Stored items
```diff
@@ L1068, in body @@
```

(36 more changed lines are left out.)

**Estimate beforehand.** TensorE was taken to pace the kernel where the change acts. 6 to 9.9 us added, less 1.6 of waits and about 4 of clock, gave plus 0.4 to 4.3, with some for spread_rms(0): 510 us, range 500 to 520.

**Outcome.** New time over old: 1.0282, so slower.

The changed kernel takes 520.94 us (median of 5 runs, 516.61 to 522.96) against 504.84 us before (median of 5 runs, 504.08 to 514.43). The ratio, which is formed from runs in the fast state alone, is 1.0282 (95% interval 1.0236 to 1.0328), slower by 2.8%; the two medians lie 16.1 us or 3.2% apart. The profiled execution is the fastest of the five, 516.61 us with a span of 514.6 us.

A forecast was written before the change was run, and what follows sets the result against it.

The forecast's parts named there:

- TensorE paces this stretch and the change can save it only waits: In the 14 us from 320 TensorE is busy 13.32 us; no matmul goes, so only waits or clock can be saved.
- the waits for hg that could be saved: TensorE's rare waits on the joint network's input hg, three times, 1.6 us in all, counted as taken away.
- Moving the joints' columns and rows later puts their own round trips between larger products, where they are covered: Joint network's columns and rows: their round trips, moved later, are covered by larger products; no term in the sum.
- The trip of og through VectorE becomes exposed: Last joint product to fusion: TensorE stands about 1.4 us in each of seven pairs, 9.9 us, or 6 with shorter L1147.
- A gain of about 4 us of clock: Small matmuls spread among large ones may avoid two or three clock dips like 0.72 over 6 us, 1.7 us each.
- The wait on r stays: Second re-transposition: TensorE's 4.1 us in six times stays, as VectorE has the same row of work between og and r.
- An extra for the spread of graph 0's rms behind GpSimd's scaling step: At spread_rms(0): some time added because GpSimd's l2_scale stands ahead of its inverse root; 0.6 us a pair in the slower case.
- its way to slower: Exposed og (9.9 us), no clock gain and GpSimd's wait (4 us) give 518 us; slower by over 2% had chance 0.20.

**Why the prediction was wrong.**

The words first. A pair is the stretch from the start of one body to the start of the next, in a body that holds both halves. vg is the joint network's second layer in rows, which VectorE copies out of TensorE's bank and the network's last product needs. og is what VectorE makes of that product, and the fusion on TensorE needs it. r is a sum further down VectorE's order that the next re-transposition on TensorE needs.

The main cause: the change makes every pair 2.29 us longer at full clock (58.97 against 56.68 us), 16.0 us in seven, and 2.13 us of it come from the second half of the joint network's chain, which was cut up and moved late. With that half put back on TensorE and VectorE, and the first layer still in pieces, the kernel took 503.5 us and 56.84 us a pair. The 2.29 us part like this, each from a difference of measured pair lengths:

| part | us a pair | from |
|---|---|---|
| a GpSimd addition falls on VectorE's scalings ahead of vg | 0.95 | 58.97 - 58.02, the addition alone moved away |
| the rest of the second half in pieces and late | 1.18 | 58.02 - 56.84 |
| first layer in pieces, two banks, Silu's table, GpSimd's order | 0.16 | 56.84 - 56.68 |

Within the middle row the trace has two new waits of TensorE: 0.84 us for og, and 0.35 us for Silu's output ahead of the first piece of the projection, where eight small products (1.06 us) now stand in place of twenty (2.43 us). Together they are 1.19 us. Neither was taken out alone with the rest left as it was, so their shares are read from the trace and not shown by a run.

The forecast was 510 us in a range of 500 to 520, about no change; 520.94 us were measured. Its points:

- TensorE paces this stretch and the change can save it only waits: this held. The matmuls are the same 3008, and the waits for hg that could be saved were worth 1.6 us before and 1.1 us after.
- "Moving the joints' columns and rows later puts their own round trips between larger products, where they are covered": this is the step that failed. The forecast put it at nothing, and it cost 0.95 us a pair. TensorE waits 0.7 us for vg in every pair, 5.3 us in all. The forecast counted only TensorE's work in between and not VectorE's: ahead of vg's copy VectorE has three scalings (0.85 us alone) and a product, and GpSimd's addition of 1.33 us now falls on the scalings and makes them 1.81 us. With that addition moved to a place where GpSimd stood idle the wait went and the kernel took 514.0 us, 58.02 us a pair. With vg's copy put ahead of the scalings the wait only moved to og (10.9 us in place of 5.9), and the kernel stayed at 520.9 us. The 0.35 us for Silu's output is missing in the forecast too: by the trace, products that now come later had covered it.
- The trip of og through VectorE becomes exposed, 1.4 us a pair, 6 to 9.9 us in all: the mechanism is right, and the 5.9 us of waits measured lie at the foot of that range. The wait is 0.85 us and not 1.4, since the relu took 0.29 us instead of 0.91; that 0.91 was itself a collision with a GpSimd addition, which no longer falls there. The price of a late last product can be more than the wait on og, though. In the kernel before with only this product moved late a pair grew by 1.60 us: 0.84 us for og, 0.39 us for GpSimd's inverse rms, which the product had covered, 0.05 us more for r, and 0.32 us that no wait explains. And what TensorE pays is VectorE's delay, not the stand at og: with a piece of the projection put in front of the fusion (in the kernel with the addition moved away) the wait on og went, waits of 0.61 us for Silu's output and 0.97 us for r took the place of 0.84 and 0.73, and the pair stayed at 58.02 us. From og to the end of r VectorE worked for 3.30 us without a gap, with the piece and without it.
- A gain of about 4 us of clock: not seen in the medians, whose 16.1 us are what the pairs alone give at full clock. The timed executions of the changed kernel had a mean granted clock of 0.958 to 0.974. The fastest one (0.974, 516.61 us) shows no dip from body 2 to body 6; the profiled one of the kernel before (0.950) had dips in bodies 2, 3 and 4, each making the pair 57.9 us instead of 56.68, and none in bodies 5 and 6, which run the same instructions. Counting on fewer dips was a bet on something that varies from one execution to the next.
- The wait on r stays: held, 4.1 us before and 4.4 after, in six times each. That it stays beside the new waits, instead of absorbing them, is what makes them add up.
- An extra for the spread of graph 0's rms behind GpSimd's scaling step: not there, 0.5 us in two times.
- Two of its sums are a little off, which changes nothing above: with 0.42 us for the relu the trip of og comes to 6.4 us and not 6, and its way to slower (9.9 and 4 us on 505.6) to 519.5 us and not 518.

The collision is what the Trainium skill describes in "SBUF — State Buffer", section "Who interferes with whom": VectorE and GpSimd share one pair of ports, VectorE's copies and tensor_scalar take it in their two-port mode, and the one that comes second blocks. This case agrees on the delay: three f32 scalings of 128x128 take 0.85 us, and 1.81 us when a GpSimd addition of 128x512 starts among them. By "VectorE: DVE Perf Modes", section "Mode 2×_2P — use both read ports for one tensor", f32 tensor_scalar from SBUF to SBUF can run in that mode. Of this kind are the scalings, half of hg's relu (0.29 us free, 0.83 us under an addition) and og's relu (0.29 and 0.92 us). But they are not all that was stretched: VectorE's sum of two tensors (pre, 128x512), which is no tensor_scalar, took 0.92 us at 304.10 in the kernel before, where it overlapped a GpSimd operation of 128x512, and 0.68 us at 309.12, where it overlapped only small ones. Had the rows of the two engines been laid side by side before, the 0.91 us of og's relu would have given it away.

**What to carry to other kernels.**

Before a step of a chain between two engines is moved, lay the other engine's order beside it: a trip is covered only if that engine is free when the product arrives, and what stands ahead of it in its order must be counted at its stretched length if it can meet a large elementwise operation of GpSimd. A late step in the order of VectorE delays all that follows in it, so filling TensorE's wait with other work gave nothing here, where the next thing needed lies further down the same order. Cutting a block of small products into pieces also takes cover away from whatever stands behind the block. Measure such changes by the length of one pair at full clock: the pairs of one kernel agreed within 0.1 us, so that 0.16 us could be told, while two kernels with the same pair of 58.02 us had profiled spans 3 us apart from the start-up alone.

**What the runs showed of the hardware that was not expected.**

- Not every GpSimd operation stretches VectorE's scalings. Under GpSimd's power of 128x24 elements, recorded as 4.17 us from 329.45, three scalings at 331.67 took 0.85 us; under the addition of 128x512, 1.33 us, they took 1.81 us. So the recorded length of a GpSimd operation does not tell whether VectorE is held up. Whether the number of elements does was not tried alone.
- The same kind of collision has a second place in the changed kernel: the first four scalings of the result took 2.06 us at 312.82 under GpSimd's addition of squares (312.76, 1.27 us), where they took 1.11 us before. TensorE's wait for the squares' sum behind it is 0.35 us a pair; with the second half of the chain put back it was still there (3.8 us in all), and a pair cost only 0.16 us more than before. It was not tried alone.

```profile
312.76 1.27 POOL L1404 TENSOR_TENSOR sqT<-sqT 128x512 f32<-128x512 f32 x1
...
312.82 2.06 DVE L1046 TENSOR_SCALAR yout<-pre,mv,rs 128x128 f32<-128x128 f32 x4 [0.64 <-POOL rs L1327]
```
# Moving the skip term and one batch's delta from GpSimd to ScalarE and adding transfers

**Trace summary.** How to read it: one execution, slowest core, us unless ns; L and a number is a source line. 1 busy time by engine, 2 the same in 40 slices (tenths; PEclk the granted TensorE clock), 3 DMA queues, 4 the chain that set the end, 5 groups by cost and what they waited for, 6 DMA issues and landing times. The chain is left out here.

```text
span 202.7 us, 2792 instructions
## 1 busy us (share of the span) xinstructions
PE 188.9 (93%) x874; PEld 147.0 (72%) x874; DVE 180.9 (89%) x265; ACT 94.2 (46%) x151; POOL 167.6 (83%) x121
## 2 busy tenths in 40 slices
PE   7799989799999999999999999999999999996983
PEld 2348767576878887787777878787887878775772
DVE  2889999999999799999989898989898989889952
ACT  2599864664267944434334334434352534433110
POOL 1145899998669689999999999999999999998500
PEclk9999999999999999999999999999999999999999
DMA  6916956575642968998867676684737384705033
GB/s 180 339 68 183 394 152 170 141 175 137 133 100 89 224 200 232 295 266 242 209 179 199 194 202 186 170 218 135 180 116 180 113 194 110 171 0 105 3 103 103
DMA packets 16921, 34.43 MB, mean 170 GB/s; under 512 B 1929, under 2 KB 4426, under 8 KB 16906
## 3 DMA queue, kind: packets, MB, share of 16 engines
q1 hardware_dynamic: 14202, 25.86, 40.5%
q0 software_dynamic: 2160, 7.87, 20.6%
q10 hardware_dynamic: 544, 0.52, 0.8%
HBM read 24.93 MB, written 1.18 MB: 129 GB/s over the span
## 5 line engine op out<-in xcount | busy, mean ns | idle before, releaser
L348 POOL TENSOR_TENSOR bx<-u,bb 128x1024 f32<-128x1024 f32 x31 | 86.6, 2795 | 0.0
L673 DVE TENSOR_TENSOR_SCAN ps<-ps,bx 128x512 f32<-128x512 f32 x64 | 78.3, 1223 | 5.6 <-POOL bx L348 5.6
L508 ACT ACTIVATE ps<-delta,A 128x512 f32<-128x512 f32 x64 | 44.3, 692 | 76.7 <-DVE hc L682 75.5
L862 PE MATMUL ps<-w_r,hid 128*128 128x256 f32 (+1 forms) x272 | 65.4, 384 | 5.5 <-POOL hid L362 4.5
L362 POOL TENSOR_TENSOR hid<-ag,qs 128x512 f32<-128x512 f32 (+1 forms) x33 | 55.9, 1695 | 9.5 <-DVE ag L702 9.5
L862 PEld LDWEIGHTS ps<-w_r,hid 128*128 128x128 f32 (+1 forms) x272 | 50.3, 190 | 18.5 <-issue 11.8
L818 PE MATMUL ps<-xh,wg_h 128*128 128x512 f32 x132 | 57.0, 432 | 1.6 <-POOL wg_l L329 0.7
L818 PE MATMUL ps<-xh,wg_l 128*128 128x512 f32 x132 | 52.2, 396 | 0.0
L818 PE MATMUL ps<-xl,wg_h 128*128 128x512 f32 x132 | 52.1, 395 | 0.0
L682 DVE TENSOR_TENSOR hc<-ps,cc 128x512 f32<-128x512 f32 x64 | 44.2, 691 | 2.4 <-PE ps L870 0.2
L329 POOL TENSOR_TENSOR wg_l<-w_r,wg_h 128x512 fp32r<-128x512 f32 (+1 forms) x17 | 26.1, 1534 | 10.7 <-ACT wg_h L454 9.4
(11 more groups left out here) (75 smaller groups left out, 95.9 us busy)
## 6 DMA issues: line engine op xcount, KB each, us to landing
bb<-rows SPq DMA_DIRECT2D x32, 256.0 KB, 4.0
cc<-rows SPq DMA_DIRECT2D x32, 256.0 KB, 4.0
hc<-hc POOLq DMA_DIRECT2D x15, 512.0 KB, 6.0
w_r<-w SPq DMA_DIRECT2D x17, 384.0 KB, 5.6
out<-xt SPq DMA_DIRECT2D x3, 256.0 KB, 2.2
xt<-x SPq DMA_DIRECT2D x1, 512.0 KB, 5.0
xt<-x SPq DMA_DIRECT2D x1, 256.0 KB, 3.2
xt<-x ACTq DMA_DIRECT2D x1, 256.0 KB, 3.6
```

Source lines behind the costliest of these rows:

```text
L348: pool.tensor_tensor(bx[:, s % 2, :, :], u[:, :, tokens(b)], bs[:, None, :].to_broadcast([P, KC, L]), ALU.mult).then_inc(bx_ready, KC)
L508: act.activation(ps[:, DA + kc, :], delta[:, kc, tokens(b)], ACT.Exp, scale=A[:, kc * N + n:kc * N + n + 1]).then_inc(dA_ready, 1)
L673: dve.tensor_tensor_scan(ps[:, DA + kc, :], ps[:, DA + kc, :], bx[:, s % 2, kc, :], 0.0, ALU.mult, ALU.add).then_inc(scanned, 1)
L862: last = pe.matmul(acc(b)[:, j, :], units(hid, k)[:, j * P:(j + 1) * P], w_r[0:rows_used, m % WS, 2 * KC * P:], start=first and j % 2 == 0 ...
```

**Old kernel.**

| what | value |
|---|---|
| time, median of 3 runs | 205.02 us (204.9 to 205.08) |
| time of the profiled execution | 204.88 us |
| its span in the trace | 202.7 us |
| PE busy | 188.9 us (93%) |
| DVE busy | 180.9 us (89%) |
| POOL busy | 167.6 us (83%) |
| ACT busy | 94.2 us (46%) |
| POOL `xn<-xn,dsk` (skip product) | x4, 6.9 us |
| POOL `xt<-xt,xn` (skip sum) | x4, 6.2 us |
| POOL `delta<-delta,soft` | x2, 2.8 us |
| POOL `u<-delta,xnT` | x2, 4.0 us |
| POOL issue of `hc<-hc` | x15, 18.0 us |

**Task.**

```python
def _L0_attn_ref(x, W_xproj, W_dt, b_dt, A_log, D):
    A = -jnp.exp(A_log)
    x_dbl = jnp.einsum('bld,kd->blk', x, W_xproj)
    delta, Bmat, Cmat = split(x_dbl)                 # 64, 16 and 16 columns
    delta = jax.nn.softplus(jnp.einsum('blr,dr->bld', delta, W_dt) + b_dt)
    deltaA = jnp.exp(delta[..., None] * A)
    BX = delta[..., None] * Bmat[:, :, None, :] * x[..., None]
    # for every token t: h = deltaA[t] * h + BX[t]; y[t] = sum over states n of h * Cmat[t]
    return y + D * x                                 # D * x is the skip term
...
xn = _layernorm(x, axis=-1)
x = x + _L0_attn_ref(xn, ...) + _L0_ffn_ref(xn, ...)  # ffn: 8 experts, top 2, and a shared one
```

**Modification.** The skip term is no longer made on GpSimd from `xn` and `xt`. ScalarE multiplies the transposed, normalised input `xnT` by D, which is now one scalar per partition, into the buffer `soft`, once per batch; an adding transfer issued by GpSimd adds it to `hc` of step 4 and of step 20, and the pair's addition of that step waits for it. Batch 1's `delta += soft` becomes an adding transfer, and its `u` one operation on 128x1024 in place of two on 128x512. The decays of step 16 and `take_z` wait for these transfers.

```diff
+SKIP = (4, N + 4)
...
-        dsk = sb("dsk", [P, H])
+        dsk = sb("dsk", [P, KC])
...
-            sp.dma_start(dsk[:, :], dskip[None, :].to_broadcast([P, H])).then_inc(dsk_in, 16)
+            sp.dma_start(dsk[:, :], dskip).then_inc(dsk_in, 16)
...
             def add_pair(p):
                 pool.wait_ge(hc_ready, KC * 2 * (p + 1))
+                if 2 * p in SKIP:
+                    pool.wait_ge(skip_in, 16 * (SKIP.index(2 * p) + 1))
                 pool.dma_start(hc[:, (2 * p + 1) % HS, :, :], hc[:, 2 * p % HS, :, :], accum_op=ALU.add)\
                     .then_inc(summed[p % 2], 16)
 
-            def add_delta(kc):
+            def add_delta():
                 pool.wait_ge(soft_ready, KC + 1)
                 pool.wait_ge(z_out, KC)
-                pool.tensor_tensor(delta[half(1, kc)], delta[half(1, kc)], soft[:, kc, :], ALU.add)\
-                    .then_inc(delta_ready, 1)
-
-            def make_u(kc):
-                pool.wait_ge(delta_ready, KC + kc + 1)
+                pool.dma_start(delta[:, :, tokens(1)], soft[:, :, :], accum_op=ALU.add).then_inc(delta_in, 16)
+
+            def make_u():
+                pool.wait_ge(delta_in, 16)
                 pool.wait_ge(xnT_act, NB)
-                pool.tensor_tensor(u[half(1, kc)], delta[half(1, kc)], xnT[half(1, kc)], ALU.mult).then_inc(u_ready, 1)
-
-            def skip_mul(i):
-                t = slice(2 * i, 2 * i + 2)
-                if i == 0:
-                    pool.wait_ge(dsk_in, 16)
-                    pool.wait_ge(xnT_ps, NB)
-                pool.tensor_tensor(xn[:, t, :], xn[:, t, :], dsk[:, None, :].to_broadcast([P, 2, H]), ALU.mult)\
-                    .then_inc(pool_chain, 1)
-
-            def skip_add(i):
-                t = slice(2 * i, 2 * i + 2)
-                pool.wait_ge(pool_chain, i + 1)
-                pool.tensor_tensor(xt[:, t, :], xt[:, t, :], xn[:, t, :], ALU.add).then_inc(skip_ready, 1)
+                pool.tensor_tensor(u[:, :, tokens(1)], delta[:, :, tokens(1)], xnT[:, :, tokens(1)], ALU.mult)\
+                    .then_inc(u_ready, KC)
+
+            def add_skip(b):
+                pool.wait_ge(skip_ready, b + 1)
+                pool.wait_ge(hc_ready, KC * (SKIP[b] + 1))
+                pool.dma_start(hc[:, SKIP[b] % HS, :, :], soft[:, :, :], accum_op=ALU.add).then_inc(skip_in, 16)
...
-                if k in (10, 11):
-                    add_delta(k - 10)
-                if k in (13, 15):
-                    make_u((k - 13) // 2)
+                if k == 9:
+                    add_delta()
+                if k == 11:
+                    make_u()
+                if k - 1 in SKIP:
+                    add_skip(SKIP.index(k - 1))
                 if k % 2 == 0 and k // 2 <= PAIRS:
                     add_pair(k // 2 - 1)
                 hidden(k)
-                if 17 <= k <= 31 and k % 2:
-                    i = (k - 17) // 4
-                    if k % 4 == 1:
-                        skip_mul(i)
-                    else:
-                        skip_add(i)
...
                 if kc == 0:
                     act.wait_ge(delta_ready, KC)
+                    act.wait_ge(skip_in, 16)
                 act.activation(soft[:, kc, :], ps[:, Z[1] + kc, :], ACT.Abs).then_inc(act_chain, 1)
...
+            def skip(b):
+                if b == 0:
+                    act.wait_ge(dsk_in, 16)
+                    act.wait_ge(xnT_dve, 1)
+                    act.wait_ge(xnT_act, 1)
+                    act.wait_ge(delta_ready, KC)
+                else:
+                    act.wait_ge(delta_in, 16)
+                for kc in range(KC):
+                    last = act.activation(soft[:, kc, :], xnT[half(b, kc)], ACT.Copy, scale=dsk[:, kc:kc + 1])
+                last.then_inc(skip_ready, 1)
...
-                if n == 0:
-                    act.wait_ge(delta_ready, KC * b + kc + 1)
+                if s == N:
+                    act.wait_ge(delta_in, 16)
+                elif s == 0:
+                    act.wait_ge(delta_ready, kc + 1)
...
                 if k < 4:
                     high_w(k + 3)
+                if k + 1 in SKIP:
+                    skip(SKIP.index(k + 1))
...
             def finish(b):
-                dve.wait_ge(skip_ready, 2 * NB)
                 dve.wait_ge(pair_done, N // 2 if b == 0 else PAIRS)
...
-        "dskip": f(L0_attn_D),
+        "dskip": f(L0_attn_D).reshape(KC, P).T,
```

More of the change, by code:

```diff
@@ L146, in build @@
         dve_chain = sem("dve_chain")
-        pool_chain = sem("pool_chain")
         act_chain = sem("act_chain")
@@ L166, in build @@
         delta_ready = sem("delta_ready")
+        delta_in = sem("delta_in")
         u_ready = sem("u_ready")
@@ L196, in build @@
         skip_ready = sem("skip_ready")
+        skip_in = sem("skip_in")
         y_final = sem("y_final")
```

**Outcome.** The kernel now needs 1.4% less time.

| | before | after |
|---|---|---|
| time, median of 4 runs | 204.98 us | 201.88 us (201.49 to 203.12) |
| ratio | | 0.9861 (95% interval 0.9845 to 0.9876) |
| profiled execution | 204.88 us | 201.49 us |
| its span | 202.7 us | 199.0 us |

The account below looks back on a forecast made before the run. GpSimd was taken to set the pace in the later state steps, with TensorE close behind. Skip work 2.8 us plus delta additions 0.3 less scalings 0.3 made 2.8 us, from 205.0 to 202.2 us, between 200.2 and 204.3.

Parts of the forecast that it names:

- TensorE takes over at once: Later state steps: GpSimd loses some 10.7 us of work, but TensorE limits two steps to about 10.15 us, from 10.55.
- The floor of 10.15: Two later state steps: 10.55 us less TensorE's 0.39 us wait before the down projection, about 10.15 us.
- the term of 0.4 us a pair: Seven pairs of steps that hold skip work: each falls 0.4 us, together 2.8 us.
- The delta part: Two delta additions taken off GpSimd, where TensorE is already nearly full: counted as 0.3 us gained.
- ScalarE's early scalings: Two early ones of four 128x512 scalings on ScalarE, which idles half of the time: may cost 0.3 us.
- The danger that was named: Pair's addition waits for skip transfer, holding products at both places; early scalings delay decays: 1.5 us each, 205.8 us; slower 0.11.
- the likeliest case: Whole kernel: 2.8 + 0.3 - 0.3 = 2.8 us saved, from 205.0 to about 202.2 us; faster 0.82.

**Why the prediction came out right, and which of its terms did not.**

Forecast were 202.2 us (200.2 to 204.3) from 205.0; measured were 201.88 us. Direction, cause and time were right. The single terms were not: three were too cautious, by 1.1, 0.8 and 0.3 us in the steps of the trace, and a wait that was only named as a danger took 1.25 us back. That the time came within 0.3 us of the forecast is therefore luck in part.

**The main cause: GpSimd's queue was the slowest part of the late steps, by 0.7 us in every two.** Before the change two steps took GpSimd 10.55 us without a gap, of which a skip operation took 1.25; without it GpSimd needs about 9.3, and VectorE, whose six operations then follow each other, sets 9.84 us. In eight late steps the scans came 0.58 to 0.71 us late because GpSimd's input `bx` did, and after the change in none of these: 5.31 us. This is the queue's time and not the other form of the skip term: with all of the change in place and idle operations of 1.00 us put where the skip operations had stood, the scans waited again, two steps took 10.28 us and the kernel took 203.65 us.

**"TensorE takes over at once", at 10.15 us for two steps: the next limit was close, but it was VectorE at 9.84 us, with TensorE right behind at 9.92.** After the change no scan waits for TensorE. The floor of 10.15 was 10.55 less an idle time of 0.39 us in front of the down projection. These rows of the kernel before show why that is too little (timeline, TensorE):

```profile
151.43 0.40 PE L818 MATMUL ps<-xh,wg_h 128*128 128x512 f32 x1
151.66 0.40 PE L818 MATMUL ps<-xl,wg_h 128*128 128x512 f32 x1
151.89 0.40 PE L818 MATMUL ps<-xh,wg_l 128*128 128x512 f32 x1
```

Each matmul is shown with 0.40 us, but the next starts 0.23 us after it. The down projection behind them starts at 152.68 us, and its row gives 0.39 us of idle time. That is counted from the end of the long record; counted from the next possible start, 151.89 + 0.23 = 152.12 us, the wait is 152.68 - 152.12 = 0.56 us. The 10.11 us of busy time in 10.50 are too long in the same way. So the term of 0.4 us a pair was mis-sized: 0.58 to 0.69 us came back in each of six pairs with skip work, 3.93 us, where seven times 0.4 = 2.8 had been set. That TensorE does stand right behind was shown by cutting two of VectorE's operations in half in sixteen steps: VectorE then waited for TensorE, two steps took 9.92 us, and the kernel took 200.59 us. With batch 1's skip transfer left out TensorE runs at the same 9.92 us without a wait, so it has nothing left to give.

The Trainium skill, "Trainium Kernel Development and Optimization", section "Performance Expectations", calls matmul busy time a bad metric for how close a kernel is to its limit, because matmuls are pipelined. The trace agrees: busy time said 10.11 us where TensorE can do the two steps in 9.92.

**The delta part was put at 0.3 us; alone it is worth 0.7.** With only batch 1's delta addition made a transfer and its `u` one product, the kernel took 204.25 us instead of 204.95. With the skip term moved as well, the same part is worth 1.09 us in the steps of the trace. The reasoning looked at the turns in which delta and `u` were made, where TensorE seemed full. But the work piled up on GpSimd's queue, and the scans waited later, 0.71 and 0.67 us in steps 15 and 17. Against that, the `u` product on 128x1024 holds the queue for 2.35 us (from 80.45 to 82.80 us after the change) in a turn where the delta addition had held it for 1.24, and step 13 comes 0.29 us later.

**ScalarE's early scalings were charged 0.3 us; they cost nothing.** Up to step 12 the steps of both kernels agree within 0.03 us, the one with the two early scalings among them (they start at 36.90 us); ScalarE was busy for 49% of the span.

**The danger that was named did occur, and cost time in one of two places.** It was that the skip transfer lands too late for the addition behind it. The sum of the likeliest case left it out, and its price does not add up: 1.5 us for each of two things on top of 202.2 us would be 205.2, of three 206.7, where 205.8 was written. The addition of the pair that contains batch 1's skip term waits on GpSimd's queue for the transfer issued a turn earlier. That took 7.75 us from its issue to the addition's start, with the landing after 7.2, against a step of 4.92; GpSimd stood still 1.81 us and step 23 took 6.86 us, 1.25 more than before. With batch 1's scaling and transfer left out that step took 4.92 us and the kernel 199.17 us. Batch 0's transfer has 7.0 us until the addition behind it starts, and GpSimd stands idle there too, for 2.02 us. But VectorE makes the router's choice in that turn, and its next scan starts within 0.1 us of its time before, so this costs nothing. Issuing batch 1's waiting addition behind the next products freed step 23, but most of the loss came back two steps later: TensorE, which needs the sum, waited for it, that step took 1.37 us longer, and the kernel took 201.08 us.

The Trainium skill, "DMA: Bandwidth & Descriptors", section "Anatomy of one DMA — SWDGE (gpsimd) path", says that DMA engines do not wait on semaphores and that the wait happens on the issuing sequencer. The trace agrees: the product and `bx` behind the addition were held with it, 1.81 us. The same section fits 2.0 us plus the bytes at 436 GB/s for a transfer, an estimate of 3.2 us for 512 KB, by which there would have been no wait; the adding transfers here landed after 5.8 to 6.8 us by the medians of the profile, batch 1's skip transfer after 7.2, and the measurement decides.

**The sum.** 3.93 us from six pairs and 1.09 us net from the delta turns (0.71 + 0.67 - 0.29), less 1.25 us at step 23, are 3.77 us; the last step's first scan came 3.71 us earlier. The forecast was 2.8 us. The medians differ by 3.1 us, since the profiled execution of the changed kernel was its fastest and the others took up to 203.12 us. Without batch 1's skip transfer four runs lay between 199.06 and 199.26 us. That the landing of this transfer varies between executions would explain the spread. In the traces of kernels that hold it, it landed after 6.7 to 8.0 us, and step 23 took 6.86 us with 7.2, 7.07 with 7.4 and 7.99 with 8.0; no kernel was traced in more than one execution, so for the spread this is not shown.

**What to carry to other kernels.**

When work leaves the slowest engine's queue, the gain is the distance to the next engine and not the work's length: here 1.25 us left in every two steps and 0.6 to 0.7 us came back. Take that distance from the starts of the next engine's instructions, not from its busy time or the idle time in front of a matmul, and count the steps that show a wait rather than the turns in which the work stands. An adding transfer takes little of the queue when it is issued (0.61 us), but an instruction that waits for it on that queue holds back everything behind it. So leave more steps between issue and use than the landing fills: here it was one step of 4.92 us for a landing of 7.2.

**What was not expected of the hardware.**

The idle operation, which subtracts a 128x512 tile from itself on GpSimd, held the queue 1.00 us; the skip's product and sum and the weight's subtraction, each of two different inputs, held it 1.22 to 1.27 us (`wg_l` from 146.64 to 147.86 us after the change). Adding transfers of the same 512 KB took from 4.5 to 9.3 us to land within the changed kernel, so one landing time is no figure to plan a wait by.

• [Work task]: Go to the line with "The forecast's parts" in the entries above and repeat every line from there through the line with "prediction was wrong.**", exactly and with no other text.

• [Solution for this exercise]:
The forecast's parts named there:

- TensorE paces this stretch and the change can save it only waits: In the 14 us from 320 TensorE is busy 13.32 us; no matmul goes, so only waits or clock can be saved.
- the waits for hg that could be saved: TensorE's rare waits on the joint network's input hg, three times, 1.6 us in all, counted as taken away.
- Moving the joints' columns and rows later puts their own round trips between larger products, where they are covered: Joint network's columns and rows: their round trips, moved later, are covered by larger products; no term in the sum.
- The trip of og through VectorE becomes exposed: Last joint product to fusion: TensorE stands about 1.4 us in each of seven pairs, 9.9 us, or 6 with shorter L1147.
- A gain of about 4 us of clock: Small matmuls spread among large ones may avoid two or three clock dips like 0.72 over 6 us, 1.7 us each.
- The wait on r stays: Second re-transposition: TensorE's 4.1 us in six times stays, as VectorE has the same row of work between og and r.
- An extra for the spread of graph 0's rms behind GpSimd's scaling step: At spread_rms(0): some time added because GpSimd's l2_scale stands ahead of its inverse root; 0.6 us a pair in the slower case.
- its way to slower: Exposed og (9.9 us), no clock gain and GpSimd's wait (4 us) give 518 us; slower by over 2% had chance 0.20.

**Why the prediction was wrong.**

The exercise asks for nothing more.